La società pordenonese che gestisce l’acqua in 20 Comuni della provincia ha un movimento di 20 milioni di litri all’anno. Un numero decisamente alto di cui il 50 per cento viene disperso. Come dire che dall’acquedotto o dalle sorgenti di montagna non raggiunge mai i rubinetti delle case. Il perchè è presto spiegato: i tubi vecchi perdono la metà dell’acqua. «È vero - spiega l’ingegnere Mauro Trevisan, direttore di Hydrogea - il 50 per cento dell’acqua viene perso nel passaggio attraverso gli impianti. Per la verità - aggiunge - nei 10 milioni di litri che finiscono sul terreno e non si recuperano, vengono conteggiati pure quelli degli impianti montani, dove l’acqua cade per gravità e non viene emunta come negli impianti di pianura.
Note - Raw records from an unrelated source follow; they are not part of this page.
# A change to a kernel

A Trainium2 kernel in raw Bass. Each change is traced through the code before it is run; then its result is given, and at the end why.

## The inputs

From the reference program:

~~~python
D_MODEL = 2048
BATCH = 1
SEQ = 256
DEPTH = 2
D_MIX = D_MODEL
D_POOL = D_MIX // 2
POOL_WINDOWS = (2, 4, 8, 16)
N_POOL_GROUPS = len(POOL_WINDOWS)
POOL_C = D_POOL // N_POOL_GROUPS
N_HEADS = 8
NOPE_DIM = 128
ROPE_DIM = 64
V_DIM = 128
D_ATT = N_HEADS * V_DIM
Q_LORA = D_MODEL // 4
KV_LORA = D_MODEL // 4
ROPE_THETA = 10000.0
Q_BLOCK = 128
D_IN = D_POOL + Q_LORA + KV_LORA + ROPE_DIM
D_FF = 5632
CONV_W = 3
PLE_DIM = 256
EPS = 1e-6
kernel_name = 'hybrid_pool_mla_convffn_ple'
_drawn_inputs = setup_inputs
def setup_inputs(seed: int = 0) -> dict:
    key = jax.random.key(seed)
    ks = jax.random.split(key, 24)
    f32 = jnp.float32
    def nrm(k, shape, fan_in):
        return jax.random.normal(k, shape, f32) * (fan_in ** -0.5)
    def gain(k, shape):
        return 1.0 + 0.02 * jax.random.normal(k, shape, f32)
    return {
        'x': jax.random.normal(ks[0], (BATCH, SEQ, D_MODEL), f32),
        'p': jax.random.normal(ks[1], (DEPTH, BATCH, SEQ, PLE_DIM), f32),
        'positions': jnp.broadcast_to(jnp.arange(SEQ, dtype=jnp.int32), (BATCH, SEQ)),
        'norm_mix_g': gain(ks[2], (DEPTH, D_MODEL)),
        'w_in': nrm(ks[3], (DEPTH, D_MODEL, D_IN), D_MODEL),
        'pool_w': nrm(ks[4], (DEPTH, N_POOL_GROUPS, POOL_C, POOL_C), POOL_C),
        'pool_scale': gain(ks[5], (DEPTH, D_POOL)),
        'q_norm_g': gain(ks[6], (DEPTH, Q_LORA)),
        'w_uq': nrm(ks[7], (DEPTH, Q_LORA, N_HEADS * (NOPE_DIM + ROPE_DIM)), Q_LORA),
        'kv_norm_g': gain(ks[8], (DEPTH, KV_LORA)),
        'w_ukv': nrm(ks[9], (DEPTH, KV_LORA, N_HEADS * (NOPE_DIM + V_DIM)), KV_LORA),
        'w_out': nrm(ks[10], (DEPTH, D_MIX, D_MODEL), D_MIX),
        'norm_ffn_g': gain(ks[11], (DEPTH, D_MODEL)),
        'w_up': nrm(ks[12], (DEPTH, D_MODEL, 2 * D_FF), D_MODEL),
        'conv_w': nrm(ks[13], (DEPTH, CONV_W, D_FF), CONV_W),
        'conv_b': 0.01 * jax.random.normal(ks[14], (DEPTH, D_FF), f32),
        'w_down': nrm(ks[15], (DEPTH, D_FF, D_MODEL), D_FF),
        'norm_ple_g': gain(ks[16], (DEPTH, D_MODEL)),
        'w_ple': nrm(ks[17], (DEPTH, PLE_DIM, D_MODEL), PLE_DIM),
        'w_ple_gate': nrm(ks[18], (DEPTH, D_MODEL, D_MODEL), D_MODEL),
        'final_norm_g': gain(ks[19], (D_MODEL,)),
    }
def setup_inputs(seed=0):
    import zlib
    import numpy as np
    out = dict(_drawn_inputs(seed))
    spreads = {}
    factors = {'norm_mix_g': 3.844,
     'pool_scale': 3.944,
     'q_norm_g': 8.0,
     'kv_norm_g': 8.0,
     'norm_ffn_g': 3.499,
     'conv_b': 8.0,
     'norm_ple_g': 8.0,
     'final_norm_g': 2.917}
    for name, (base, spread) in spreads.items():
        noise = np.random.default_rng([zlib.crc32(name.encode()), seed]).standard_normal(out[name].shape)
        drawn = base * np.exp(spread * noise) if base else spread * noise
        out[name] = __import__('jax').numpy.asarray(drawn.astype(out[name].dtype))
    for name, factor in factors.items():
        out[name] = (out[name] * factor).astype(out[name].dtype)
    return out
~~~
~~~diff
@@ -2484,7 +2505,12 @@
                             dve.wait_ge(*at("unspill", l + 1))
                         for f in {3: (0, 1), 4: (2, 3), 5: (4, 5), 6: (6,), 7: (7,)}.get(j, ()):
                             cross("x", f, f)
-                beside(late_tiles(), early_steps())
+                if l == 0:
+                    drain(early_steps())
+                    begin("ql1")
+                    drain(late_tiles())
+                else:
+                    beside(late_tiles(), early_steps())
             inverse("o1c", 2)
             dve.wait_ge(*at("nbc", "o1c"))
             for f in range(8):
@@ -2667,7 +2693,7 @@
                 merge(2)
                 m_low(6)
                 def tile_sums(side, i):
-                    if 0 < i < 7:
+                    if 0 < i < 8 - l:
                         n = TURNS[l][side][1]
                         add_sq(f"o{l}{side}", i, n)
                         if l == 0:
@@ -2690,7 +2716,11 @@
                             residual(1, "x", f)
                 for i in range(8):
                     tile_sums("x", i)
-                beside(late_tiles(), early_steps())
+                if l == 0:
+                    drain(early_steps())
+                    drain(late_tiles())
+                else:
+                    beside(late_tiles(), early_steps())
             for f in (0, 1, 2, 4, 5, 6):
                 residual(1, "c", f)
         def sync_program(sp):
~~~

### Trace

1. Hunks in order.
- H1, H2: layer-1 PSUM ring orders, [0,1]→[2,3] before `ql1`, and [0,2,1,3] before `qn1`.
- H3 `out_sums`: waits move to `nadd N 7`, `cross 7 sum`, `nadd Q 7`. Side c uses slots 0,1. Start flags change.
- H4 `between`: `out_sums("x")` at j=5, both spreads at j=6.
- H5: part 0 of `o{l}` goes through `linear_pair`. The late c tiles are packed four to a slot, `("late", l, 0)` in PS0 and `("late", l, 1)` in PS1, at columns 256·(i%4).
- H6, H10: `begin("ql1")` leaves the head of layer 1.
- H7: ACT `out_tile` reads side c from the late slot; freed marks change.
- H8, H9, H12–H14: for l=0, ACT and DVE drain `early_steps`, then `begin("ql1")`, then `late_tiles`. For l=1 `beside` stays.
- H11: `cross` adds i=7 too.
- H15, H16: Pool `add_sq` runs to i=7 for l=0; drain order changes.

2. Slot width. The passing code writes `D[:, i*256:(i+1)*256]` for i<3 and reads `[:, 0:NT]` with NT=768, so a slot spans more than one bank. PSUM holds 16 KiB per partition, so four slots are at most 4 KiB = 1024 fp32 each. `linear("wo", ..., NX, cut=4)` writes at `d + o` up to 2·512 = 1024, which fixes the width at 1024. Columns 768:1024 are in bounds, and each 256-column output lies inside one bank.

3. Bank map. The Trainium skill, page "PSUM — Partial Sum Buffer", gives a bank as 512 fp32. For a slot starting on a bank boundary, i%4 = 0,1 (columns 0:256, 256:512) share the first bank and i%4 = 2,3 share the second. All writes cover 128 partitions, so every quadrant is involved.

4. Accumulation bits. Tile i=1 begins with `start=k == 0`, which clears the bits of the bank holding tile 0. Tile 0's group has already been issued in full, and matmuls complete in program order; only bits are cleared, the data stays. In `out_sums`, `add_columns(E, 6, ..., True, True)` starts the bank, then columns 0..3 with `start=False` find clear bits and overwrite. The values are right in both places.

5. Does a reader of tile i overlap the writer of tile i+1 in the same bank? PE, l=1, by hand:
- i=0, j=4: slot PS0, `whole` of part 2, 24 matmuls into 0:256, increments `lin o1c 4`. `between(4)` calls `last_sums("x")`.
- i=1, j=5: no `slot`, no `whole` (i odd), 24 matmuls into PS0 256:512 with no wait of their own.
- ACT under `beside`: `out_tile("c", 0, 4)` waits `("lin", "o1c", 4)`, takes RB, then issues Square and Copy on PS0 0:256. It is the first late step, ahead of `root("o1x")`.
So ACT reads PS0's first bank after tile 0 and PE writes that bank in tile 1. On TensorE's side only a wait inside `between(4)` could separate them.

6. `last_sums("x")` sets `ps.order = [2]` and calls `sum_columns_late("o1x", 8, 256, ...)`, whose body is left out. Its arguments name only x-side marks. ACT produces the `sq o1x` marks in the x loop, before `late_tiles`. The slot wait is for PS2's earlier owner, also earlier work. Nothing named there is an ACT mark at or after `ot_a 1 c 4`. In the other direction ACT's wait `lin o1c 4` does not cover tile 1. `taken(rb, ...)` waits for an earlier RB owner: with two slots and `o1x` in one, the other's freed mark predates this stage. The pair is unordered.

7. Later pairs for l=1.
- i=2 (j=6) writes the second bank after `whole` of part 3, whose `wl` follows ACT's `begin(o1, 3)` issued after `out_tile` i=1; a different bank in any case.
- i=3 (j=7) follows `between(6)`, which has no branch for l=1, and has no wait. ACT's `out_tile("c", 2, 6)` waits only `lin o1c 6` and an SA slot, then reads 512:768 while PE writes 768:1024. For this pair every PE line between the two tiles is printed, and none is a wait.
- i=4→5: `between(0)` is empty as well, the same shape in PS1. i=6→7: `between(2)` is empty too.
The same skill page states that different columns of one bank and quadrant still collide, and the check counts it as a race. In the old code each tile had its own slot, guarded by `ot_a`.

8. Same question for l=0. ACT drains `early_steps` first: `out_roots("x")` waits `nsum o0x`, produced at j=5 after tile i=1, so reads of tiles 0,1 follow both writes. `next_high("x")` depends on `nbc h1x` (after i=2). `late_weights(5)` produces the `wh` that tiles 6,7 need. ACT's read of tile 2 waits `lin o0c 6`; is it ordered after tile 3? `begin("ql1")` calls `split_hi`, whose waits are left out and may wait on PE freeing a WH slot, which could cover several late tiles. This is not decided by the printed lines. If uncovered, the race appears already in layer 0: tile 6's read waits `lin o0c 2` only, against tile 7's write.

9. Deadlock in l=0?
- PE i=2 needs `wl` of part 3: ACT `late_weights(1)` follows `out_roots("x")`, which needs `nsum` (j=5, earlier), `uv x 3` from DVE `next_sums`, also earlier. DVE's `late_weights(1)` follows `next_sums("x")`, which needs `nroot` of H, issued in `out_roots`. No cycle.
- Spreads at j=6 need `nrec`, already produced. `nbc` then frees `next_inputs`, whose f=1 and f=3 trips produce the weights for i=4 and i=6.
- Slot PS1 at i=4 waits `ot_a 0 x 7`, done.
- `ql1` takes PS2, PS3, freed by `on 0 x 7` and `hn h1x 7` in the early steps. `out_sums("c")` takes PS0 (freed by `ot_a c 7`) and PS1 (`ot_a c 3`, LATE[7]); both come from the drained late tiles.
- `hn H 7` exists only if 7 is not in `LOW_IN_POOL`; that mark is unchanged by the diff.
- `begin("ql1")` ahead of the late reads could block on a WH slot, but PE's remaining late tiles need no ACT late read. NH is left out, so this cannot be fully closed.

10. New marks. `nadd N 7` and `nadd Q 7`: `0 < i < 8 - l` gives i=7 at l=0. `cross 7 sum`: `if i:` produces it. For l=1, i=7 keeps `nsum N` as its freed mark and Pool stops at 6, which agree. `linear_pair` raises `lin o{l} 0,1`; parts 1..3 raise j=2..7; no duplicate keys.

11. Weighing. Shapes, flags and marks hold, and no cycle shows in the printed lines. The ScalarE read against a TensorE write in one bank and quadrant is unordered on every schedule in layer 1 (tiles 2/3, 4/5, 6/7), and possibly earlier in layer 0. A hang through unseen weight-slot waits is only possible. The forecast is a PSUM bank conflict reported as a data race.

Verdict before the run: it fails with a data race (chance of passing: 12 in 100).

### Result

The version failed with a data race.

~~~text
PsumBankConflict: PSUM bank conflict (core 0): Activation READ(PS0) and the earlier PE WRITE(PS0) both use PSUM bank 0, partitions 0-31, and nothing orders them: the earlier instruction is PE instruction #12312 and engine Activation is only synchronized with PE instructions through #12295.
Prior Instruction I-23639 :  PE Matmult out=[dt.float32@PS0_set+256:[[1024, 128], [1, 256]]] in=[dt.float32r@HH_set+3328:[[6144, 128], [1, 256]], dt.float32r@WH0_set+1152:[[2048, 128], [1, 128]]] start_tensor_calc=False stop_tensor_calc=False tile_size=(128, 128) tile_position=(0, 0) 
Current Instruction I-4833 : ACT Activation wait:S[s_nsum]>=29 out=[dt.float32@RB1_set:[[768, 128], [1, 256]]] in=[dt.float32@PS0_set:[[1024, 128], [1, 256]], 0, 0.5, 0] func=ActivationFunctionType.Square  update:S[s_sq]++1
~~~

L’acqua delle fonti montane non dovrebbe essere conteggiata tra quella persa. In ogni caso - va avanti Trevisan - la nostra media è più o meno identica a quella del Nord Italia. Discorso diverso, invece, per la città di Pordenone che di fatto detiene un record positvo perchè lo spreco, grazie a diversi lavori e al fatto che l’acquedotto è meno vetusto degli altri, è contenuta al 10 - 12 per cento». Resta da capire perchè non vengono sostituiti i tubi delle condotte dove ci son delle perdite. «Lo stiamo facendo e stiamo anche lavorando a un piano per individuare i punti più critici ai quali dare priorità. Hydrogea ha una rete di condotte di circa 1300 chilometri. Ogni anno, al massimo, è possibile sostituire 5 chilometri per le incombenze burocratiche, l’apertura dei cantieri e tutto il resto. Per sostituire solo la metà delle condotte servirebbe più di un secolo. Senza contare i costi».


LA FALLA PRINCIPALE


È la falla principale. Sul territorio regionale ce ne sono circa 50mila. «L’acqua del pozzo artesiano, soprattutto in alcune zone del Friuli - conclude il direttore di Hydrogea - esce a getto continuo. Il calcolo è semplice: lo spreco è di 3 litri d’acqua al secondo che moltiplicato per i 50 mila pozzi fa 150 mila litri al secondo, 9 milioni di litri all’ora. Uno spreco enorme». Come dire che con tutta quell’acqua che viene buttata via si potrebbe affrontare e risolvere senza problemi la siccità che sta colpendo duro anche i nostri territori».